1. a kind of method that image capture is triggered with speech sound signal, it is adaptable to mobile device, it is characterised in that including following step Suddenly：

One phonetic order signal is received by a voice transmitting-receiving module；

By a processing module according to the phonetic order signal, an image capture of the correspondence phonetic order signal is produced Order；And

By an image acquisition module according to the image capture order, image capture is carried out.

2. the method for according to claim 1 image capture being triggered with speech sound signal, it is characterised in that further include:

3. the method for according to claim 1 image capture being triggered with speech sound signal, it is characterised in that further include:

Using a storage module, the phonetic order signal is stored.

4. the method for according to claim 1 image capture being triggered with speech sound signal, it is characterised in that further include:By nothing The mode of line transmission connects the voice transmitting-receiving module and the processing module, or by being electrically connected with the voice transmitting-receiving mould Block and the processing module.
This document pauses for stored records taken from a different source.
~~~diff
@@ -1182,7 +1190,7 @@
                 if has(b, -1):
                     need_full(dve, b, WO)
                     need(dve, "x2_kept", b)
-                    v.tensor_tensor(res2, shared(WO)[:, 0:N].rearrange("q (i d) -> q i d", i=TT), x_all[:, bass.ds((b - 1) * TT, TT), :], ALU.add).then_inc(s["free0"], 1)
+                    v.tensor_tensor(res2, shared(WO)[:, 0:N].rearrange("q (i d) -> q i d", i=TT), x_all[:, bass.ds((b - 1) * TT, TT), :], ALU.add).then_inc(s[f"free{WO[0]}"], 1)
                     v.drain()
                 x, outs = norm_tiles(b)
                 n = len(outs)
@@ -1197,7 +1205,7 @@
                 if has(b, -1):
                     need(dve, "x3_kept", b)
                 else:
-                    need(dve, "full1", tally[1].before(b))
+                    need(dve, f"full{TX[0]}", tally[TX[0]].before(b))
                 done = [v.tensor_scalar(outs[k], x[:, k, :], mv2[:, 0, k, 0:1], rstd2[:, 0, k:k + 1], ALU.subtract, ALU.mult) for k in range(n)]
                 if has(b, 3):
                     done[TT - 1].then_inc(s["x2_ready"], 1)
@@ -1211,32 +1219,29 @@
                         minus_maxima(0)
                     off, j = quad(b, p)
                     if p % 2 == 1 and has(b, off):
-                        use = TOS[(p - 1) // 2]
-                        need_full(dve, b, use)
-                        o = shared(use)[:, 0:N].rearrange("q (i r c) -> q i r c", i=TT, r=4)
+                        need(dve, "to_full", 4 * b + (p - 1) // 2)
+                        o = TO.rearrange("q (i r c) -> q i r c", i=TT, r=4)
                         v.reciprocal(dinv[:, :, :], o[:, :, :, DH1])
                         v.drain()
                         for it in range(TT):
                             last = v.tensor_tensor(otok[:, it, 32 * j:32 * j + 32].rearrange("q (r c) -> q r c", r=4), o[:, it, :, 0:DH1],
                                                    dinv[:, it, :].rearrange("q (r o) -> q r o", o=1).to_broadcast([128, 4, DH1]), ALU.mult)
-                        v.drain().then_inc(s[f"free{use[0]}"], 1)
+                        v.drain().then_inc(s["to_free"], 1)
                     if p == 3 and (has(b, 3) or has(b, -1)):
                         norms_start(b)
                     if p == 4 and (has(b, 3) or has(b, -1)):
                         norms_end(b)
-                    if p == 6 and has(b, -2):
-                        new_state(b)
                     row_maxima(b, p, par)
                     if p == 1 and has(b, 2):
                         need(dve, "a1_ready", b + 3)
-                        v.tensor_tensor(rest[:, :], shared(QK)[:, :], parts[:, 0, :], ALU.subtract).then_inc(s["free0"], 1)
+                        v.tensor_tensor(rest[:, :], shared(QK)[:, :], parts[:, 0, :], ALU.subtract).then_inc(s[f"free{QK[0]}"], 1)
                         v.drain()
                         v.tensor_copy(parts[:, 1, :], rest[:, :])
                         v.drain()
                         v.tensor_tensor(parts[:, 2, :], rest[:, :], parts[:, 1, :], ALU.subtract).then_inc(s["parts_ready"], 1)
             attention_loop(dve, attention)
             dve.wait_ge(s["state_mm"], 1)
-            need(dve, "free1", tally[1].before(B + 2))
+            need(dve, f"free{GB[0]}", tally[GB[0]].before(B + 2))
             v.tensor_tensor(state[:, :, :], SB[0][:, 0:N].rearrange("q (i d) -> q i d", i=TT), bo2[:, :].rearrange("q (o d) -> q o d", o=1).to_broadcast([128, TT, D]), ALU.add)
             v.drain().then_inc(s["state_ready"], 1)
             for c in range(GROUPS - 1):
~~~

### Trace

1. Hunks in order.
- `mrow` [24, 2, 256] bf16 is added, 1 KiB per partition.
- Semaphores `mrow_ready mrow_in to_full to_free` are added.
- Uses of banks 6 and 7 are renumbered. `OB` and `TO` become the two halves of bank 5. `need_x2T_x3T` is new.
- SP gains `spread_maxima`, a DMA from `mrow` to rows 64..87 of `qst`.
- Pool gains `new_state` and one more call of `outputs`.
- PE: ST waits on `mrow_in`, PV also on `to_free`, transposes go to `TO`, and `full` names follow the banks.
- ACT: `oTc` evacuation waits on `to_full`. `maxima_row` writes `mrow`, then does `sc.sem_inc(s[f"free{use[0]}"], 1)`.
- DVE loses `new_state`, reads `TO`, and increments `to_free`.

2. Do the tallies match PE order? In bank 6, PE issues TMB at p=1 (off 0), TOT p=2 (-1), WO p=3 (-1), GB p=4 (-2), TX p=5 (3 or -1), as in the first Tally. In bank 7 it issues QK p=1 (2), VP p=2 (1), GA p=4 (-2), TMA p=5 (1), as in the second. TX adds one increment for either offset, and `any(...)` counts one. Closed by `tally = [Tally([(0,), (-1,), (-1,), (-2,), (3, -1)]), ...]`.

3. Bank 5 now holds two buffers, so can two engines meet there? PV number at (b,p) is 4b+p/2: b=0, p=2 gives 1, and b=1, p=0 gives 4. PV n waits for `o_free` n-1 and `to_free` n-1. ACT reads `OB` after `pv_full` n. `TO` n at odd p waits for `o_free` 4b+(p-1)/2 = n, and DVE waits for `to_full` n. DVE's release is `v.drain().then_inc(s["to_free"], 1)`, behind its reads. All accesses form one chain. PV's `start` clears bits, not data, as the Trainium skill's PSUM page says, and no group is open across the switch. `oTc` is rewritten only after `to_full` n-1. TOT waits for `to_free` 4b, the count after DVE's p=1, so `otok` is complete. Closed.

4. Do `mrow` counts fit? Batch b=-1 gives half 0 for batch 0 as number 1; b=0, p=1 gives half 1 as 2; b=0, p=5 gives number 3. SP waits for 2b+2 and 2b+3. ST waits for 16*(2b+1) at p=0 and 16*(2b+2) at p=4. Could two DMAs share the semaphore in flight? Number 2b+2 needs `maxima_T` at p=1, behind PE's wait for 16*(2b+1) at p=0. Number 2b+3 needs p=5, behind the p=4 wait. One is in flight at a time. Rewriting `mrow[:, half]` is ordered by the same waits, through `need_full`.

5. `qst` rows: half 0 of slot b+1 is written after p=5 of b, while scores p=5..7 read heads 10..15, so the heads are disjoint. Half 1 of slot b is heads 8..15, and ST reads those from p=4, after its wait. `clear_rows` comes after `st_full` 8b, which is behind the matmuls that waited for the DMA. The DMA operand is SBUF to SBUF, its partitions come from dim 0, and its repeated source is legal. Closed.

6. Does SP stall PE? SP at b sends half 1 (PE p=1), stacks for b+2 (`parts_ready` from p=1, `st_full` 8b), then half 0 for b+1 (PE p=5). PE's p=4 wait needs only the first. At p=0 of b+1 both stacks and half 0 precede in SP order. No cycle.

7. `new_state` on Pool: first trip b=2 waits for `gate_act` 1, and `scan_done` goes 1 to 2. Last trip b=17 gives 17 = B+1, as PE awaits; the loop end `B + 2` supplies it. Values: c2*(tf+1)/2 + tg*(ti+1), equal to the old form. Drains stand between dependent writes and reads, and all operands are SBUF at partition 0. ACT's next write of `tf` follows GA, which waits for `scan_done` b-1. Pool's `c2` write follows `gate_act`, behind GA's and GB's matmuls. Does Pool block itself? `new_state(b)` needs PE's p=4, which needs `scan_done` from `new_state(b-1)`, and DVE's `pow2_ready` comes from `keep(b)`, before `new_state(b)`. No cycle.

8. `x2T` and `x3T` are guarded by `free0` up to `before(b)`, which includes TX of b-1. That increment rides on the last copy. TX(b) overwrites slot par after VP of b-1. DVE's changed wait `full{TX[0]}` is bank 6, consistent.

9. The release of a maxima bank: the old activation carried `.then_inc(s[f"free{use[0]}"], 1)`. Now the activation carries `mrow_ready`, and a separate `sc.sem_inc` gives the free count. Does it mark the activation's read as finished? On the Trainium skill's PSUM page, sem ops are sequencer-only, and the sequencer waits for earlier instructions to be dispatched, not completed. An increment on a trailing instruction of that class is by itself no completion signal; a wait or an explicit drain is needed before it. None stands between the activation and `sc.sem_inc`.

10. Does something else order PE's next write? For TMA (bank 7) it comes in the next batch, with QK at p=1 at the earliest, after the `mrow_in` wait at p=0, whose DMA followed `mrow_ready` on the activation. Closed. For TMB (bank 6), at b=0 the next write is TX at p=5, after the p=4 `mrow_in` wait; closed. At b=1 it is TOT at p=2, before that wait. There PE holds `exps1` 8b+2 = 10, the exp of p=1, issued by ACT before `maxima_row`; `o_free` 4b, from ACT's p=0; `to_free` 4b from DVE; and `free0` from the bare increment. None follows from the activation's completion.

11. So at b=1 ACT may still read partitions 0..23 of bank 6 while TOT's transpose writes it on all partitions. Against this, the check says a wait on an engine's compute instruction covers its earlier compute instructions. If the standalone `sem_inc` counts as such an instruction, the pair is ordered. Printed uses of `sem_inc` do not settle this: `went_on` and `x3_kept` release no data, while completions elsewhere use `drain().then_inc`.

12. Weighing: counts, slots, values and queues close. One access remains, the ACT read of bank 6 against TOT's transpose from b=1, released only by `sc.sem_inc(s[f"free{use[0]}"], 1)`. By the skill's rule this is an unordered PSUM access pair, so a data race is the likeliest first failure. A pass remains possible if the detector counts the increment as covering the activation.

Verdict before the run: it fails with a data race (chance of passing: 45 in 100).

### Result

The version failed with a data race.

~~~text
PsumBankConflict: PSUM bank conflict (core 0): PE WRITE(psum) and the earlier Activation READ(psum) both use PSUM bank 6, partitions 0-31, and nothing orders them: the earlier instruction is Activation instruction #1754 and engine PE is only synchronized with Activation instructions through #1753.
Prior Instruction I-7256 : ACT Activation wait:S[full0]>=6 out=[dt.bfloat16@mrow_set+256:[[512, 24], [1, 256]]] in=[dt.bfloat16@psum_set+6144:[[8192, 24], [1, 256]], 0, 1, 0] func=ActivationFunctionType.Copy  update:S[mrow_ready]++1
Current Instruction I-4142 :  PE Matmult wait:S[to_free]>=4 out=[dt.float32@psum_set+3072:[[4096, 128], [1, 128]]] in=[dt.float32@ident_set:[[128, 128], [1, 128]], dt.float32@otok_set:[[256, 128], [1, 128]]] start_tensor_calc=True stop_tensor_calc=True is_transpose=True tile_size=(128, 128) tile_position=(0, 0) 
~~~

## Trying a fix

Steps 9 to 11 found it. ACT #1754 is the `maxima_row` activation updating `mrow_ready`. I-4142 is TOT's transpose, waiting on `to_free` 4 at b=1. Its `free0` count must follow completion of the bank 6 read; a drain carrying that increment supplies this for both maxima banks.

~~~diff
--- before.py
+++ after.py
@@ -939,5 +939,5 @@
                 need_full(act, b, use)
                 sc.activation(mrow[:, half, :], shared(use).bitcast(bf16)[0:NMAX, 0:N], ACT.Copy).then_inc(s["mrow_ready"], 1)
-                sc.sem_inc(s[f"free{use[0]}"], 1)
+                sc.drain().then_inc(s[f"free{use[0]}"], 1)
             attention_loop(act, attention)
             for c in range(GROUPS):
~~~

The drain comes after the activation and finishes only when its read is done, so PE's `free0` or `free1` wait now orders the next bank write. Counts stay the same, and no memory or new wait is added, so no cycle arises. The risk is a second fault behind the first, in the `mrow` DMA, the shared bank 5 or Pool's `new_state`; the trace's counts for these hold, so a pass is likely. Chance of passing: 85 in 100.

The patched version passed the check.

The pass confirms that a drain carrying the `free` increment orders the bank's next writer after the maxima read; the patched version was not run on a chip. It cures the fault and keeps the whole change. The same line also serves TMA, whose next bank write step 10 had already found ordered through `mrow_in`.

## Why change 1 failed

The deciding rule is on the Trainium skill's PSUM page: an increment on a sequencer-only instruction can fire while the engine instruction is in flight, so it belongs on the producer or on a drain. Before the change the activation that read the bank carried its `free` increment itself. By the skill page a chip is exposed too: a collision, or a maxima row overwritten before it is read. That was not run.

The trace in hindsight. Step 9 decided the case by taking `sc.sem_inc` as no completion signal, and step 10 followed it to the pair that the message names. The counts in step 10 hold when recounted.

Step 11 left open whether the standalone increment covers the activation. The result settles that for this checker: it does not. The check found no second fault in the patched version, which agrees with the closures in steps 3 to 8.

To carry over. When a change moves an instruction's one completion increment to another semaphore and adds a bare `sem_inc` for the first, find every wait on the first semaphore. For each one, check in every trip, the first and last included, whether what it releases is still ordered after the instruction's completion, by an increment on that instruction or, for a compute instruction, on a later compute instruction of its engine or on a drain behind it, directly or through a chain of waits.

5. the method for according to claim 1 image capture being triggered with speech sound signal, it is characterised in that further include：

The matching of the phonetic order signal is carried out by an application program, and produces the image capture order.

6. it is a kind of with speech sound signal trigger image capture system, it is characterised in that it is described with speech sound signal trigger image capture System include：

One voice transmitting-receiving module, receives a phonetic order signal；

One processing module, according to the phonetic order signal, produces the image capture life of the correspondence phonetic order signal Order；And

One image acquisition module, according to the image capture order, carries out image capture.

7. the system for according to claim 6 image capture being triggered with speech sound signal, it is characterised in that further include：Institute's predicate Sound transceiver module is a Bluetooth headset, a smart watch, an intelligent glasses or a wearable type row with voice transmitting-receiving function Dynamic device.

8. the system for according to claim 6 image capture being triggered with speech sound signal, it is characterised in that further include：One storage Module, stores the phonetic order signal.

9. the system for according to claim 6 image capture being triggered with speech sound signal, it is characterised in that further include：Institute's predicate Sound transceiver module is connected using the mode being wirelessly transferred with the processing module, or by being electrically connected with the processing module.

10. the system for according to claim 6 image capture being triggered with speech sound signal, it is characterised in that further include：One application Program carries out the matching of the phonetic order signal, and produces the image capture order.